2. Parameter Selection Recommendations
-
Quality Settings:
- Standard quality suitable for most scenarios
- HD quality for scenes requiring fine details
-
Size Selection:
- Social media: 1024x1024
- Banner ads: 1792x1024
- Vertical posters: 1024x1792
3. Performance Optimization
- Batch Generation: Use
n
parameter to generate multiple images at once - Format Selection: URL format transfers faster, Base64 format convenient for direct processing
- Compression Settings: Adjust compression level based on usage to balance quality and file size
4. Content Safety
- Follow platform content policies
- Use appropriate moderation levels
- Avoid descriptions that might trigger safety filters
Frequently Asked Questions
Q: Why doesn't the generated image exactly match the prompt?
A: AI models interpret and understand prompts, which may involve some creative interpretation.
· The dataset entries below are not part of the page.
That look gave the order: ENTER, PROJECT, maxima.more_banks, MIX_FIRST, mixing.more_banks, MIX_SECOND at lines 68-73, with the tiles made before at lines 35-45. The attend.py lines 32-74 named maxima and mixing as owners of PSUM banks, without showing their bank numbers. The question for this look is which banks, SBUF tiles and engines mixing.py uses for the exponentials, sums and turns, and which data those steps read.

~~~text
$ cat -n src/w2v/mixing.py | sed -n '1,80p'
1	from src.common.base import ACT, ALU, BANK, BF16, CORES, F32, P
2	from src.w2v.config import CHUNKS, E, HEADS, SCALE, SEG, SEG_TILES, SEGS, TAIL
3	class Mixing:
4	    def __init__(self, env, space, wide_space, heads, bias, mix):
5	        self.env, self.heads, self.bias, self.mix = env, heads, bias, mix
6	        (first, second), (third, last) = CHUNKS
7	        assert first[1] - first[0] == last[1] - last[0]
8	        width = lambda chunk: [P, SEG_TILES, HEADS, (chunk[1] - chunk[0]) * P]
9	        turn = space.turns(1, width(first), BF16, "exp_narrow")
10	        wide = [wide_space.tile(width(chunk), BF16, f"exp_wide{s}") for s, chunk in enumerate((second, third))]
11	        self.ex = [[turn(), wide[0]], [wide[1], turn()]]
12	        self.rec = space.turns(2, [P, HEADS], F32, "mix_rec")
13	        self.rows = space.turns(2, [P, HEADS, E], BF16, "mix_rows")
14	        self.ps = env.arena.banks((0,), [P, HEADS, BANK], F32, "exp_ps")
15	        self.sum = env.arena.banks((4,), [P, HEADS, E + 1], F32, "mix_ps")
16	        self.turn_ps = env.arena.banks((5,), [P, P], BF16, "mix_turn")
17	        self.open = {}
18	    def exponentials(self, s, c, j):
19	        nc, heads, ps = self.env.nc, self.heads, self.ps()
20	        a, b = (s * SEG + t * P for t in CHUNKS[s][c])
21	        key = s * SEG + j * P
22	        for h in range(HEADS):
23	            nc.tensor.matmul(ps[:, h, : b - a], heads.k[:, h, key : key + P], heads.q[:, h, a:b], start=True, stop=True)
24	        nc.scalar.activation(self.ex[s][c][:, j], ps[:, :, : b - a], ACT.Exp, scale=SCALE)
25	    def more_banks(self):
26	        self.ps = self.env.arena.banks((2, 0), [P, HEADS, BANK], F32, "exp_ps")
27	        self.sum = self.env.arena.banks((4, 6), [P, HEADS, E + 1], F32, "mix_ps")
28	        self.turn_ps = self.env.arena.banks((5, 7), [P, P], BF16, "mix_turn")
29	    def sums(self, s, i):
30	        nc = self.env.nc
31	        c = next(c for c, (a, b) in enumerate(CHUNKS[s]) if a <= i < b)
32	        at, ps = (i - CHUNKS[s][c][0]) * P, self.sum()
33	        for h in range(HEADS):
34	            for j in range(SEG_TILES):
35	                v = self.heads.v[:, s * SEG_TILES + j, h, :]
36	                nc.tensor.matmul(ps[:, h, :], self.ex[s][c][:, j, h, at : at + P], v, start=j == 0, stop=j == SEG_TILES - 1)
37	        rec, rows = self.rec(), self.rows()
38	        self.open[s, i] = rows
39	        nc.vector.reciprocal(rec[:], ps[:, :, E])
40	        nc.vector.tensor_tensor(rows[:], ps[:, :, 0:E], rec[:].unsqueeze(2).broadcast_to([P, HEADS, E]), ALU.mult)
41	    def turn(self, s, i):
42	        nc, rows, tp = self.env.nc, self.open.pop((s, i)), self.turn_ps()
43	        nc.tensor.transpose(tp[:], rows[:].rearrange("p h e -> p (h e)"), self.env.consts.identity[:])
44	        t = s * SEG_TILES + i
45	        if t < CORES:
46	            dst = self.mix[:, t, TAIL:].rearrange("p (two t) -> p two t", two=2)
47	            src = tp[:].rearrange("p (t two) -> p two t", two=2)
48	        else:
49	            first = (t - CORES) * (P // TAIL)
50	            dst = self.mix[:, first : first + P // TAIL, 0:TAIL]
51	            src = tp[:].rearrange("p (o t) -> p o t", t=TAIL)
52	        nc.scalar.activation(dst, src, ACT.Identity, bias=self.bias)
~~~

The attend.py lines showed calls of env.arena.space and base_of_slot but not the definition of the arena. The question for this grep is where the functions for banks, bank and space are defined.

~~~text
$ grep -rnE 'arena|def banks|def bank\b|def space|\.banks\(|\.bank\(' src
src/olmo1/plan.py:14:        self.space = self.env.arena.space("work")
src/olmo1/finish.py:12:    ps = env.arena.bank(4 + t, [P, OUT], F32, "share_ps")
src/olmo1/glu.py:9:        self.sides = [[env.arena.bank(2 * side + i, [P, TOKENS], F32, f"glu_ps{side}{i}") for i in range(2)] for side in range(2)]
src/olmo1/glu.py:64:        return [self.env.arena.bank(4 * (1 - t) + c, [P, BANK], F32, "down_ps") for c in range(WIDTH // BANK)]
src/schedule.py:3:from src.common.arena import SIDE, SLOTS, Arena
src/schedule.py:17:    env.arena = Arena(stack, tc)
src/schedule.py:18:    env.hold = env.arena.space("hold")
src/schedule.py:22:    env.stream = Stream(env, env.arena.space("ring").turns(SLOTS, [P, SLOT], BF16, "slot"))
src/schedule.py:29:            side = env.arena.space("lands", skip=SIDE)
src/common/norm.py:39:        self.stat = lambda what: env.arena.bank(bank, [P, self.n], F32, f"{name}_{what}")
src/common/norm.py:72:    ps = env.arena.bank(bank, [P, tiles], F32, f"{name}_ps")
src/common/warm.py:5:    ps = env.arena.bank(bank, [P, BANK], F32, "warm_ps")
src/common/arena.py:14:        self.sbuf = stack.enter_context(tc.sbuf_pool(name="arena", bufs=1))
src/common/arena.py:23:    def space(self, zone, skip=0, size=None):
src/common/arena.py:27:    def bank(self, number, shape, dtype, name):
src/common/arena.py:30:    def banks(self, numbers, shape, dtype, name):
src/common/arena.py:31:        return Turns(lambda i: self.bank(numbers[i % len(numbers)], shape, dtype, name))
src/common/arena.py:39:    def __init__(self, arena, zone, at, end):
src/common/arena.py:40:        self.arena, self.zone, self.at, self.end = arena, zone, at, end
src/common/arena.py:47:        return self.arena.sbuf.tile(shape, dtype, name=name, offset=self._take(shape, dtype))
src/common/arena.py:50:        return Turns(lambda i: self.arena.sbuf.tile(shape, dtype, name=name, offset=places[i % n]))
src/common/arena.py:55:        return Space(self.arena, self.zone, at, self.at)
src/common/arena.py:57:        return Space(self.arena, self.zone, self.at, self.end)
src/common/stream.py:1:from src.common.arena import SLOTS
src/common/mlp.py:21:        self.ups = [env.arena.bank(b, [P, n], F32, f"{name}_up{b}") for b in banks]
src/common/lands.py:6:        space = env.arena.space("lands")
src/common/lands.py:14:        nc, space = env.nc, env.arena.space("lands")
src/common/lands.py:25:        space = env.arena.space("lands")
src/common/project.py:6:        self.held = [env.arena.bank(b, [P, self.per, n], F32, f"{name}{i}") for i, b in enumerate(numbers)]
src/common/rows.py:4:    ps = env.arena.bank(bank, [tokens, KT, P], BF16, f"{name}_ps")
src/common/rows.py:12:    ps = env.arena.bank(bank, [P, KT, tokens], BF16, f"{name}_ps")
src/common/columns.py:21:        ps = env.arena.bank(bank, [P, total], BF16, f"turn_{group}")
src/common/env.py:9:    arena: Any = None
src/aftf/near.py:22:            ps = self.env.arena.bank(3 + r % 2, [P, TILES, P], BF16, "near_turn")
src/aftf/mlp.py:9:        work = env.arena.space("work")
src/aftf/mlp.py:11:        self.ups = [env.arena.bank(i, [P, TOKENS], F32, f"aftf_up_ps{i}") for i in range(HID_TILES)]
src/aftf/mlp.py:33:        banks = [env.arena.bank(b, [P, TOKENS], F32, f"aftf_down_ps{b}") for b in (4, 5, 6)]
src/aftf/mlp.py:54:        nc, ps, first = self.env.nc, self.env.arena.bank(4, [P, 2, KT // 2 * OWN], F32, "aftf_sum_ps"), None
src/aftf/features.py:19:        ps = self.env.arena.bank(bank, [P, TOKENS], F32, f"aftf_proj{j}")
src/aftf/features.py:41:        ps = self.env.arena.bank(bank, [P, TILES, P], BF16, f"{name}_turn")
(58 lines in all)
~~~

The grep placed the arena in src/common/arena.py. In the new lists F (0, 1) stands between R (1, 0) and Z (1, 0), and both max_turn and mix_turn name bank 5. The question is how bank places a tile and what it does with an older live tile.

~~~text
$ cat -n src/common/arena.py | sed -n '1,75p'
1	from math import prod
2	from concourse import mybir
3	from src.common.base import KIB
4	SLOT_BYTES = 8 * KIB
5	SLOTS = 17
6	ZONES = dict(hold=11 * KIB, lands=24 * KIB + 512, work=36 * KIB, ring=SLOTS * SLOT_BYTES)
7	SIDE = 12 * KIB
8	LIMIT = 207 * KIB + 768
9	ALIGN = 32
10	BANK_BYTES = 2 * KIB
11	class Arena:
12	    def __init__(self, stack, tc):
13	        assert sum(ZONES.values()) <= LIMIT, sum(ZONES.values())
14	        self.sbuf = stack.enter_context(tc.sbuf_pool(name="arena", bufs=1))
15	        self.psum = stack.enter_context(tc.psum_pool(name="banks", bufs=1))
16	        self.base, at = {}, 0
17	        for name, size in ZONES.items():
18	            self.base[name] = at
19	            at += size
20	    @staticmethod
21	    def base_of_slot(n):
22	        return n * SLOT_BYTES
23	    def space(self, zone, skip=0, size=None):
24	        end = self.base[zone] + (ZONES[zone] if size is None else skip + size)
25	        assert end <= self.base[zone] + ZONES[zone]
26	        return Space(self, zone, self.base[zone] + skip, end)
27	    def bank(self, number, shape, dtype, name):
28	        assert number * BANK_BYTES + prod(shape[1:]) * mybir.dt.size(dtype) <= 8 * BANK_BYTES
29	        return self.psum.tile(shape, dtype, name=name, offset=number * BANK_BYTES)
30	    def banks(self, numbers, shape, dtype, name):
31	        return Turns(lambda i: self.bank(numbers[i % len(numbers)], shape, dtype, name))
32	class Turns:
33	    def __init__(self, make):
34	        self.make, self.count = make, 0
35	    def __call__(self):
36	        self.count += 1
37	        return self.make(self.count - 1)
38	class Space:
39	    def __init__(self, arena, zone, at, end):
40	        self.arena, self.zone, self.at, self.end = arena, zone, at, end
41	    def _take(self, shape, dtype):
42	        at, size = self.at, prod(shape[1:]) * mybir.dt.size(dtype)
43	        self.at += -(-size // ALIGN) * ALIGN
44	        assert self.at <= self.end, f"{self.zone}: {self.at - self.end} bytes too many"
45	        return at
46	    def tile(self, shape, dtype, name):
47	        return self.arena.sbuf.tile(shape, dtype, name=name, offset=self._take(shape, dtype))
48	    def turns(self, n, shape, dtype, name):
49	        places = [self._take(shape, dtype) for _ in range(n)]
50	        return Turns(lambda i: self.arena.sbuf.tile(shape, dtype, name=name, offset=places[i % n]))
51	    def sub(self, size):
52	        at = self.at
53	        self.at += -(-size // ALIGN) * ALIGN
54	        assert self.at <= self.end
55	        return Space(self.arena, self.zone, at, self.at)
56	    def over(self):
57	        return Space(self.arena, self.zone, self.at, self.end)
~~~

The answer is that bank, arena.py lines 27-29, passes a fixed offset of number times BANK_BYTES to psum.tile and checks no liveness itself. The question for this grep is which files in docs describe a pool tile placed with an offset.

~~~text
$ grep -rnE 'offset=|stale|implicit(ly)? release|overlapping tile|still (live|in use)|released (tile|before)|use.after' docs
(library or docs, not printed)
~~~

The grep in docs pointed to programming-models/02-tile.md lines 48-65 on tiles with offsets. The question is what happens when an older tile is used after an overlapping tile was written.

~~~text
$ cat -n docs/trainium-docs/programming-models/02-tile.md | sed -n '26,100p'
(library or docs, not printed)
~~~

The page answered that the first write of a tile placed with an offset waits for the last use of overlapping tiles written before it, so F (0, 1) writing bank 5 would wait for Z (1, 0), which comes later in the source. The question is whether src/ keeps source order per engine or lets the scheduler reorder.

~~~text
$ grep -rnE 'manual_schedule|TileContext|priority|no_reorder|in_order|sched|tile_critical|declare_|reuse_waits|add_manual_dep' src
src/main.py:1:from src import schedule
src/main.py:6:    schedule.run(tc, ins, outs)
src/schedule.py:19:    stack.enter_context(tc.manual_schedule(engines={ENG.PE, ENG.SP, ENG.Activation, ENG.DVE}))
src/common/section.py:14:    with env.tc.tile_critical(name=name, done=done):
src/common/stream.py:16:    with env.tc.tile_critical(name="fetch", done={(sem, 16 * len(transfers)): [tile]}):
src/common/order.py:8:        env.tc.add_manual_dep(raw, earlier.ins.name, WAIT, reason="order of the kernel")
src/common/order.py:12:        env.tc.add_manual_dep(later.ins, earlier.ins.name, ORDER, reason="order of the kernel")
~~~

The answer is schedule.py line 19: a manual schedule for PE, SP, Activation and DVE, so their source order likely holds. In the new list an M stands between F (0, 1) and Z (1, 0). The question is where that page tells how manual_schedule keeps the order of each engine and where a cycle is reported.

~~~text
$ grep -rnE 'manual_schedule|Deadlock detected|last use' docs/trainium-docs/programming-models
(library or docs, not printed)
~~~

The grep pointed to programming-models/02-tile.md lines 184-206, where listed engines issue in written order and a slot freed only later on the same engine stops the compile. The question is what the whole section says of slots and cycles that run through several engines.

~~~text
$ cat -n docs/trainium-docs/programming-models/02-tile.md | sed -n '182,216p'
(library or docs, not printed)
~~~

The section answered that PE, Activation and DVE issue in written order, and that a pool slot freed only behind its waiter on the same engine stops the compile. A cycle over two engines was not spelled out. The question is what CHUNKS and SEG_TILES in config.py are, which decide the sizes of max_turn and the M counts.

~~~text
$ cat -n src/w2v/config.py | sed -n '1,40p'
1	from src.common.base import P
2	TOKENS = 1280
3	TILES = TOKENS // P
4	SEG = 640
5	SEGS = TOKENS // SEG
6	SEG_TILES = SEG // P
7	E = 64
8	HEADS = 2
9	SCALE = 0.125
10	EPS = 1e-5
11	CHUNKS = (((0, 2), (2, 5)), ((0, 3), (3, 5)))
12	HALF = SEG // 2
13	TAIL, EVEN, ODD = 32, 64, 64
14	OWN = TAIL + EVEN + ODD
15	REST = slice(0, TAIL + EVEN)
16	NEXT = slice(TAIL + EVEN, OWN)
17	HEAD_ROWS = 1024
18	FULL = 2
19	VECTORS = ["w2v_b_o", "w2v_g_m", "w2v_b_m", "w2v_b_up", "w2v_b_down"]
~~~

You can improve matching by using more specific descriptions.
Q: How to improve consistency in image generation?
A:
- Use the same seed value (Volcano Engine protocol)
- Maintain consistency in prompts
- Use the same model and parameters
Q: Can generated images be used commercially?
A: Please refer to specific terms of service and usage licenses. Generally, users have usage rights to generated images.
Q: How to handle generation failures?
A:
- Check if prompts violate content policies
- Simplify complex prompts
- Retry or adjust parameters
- Contact technical support
Note: This documentation is written based on the current API version. Specific features and pricing may change with version updates. Please refer to the latest official documentation.